What is the number of lines in the listing below that contain the string "started"? Give that number only.
-------
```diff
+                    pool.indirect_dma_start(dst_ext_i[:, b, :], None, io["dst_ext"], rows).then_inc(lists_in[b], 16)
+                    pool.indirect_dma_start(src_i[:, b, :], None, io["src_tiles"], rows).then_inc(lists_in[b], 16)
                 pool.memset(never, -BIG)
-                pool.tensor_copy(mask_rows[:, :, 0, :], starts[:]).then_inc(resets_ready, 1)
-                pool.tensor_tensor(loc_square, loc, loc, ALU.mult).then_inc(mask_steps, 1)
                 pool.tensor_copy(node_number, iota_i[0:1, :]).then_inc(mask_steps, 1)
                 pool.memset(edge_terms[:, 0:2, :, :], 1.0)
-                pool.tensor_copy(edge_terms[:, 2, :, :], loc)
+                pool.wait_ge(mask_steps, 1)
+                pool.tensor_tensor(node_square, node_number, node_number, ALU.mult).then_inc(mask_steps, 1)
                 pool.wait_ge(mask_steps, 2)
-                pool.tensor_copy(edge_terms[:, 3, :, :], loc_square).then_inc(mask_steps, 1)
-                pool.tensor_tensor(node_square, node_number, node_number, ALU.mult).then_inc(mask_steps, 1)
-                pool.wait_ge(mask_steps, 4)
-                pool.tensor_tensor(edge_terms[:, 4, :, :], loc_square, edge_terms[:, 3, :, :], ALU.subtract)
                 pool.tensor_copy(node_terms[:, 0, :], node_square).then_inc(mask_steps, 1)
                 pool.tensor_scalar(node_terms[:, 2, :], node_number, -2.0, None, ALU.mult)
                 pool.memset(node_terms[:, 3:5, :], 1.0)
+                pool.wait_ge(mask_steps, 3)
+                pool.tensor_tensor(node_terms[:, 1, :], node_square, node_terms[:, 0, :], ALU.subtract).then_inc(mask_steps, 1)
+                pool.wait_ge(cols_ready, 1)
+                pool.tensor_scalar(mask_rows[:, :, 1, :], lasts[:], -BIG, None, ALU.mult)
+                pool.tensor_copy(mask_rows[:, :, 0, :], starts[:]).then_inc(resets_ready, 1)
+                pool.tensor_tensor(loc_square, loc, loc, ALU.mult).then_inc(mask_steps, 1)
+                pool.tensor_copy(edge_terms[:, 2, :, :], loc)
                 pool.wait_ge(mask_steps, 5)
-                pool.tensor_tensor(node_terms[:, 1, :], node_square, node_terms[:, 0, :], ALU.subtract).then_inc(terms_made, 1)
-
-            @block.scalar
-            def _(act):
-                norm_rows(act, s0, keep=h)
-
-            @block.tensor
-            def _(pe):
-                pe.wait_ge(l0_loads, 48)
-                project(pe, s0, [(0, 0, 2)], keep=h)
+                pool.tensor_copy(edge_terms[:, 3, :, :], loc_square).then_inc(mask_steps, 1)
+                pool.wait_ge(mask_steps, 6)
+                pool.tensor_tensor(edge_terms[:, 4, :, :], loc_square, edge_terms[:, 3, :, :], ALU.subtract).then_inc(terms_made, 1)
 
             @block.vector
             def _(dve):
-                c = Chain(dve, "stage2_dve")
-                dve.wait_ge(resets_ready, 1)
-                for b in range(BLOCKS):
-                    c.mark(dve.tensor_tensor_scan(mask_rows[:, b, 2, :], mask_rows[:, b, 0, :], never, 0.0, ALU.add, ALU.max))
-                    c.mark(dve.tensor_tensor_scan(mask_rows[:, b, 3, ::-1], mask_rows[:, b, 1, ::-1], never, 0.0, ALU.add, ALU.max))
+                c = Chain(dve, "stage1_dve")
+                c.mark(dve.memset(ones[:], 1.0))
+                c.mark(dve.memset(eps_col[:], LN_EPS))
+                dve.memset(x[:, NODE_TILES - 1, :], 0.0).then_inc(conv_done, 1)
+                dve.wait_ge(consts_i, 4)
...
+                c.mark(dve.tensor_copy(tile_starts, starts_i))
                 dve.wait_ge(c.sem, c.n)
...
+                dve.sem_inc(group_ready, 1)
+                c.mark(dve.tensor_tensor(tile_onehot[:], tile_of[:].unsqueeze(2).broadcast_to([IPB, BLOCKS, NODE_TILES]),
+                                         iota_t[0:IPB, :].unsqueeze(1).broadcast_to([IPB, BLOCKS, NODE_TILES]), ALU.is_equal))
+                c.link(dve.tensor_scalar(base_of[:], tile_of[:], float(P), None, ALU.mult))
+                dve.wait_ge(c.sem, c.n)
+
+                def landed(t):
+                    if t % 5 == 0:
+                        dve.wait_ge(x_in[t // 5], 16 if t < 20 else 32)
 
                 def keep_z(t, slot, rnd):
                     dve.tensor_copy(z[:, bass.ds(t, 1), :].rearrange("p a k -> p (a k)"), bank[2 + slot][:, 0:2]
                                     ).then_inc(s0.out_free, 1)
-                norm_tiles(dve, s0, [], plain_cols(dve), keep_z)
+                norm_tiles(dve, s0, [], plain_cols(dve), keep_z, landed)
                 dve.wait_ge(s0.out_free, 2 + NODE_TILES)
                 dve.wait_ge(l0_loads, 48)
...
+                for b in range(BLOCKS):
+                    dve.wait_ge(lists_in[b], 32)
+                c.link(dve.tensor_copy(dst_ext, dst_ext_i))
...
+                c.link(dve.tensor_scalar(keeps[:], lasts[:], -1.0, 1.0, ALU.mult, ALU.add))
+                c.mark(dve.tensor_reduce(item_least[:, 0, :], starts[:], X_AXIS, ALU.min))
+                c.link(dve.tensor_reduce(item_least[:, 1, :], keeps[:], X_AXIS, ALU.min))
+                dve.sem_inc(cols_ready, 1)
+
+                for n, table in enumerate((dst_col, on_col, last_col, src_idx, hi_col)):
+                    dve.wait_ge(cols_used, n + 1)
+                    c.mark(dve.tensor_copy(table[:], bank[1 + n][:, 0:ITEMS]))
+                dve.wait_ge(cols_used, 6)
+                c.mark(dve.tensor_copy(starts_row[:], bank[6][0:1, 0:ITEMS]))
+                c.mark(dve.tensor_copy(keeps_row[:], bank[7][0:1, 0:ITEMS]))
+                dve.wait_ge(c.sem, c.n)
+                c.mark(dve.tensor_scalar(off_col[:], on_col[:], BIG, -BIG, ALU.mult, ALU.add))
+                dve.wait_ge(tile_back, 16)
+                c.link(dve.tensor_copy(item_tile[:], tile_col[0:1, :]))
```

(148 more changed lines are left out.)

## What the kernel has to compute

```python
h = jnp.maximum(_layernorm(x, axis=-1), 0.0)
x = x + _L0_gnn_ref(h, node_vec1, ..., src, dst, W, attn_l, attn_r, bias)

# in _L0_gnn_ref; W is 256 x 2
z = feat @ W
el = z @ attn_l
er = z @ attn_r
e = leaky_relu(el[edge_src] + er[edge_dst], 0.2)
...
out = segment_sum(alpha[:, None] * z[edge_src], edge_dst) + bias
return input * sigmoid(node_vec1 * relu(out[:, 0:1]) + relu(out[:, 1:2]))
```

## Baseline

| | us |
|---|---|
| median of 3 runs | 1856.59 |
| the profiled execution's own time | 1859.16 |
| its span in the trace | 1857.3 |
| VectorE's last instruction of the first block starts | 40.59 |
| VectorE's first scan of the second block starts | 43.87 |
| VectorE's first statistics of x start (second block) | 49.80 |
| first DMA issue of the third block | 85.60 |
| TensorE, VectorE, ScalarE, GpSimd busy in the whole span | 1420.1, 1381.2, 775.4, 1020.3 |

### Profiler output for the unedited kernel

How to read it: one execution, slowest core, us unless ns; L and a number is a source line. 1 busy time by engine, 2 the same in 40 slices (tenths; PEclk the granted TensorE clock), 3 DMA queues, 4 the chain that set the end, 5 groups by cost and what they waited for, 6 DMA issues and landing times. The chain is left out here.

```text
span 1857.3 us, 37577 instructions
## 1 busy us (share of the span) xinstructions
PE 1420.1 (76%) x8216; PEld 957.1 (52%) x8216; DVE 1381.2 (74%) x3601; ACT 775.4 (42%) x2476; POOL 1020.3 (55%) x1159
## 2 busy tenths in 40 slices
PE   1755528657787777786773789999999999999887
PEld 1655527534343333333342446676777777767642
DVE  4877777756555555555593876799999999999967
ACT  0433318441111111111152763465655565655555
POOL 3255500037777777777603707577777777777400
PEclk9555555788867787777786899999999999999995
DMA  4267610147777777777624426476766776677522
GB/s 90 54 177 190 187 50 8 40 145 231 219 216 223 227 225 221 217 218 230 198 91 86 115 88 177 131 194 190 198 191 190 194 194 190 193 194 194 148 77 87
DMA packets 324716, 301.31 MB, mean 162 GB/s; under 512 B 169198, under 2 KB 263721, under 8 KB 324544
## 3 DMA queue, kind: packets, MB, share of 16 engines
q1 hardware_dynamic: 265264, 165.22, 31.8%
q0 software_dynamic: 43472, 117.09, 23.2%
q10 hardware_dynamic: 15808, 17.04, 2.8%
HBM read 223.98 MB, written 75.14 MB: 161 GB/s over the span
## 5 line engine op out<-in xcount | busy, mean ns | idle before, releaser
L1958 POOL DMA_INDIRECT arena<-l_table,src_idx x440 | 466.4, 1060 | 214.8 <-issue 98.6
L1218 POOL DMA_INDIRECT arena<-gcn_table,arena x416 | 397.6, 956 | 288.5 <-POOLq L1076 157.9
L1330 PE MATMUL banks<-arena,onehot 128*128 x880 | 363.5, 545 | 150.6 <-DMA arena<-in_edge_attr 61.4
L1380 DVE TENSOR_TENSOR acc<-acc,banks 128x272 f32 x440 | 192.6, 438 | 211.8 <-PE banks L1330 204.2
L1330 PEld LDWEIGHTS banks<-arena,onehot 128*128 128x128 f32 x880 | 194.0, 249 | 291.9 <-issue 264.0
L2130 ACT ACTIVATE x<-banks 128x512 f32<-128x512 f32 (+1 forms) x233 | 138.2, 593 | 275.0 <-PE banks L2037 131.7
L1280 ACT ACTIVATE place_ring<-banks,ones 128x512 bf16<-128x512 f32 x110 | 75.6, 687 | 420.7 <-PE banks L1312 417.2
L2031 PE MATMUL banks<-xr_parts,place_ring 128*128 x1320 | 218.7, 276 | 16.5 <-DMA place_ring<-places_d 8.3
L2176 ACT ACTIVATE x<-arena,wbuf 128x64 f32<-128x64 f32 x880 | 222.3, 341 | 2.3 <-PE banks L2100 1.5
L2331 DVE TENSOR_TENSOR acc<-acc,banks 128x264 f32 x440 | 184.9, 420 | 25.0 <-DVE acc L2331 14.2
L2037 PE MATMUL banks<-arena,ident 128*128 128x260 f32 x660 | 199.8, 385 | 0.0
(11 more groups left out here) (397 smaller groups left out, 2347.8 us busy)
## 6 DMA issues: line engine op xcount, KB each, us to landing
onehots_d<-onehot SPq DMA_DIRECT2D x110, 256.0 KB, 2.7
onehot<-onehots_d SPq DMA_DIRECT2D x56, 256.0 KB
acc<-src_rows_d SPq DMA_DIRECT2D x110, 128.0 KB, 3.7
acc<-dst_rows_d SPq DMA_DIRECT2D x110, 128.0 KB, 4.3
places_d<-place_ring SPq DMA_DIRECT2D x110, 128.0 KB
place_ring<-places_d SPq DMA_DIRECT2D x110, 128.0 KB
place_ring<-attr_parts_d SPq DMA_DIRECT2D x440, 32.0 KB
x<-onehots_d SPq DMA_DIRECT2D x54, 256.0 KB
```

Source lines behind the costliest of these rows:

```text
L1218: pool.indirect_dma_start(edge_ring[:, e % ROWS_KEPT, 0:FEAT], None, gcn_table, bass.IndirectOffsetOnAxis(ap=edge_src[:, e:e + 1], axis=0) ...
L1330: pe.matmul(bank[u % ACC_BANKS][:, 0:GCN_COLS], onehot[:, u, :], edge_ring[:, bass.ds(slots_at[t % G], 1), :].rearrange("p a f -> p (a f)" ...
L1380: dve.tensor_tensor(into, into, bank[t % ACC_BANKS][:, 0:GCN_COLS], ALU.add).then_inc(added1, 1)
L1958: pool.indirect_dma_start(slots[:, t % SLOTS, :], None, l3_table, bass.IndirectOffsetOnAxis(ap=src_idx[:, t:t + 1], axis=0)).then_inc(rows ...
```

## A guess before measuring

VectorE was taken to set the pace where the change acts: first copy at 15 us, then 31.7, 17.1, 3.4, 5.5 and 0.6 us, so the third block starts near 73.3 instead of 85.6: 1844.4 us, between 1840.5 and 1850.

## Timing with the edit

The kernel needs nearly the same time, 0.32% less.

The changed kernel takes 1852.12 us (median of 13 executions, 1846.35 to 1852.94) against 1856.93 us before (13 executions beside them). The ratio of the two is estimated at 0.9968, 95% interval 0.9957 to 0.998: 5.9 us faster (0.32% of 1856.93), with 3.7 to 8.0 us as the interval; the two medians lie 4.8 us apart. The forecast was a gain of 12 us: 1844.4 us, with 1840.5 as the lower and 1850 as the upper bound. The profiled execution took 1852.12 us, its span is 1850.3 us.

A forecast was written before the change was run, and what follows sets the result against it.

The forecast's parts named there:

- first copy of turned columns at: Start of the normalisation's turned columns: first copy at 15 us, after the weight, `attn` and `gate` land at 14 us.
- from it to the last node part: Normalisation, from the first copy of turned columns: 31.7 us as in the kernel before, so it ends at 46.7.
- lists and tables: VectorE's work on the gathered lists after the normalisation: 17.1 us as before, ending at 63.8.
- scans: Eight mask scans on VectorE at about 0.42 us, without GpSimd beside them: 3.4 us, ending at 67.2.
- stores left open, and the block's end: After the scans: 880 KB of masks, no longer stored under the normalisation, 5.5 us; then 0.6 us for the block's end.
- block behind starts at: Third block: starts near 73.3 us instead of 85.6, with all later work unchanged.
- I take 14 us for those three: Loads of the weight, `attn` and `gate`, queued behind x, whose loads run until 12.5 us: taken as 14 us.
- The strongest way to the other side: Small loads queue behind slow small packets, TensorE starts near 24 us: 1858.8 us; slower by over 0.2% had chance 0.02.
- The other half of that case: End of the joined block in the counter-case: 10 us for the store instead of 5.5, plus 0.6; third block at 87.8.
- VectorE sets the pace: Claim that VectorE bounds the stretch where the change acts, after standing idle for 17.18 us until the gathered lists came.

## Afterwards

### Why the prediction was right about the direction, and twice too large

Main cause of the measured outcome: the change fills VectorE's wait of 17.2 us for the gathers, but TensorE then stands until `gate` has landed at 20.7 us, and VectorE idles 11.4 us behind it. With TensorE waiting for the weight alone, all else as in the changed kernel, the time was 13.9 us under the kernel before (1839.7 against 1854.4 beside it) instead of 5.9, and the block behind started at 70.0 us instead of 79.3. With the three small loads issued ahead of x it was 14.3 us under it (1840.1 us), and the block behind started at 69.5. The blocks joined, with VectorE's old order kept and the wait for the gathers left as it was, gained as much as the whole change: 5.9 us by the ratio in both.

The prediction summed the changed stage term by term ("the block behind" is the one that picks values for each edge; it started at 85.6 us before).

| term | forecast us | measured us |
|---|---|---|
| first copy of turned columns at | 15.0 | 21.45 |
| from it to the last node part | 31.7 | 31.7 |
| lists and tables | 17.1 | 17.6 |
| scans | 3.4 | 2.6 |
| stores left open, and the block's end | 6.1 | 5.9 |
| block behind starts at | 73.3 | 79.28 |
-------
■ REPLY
2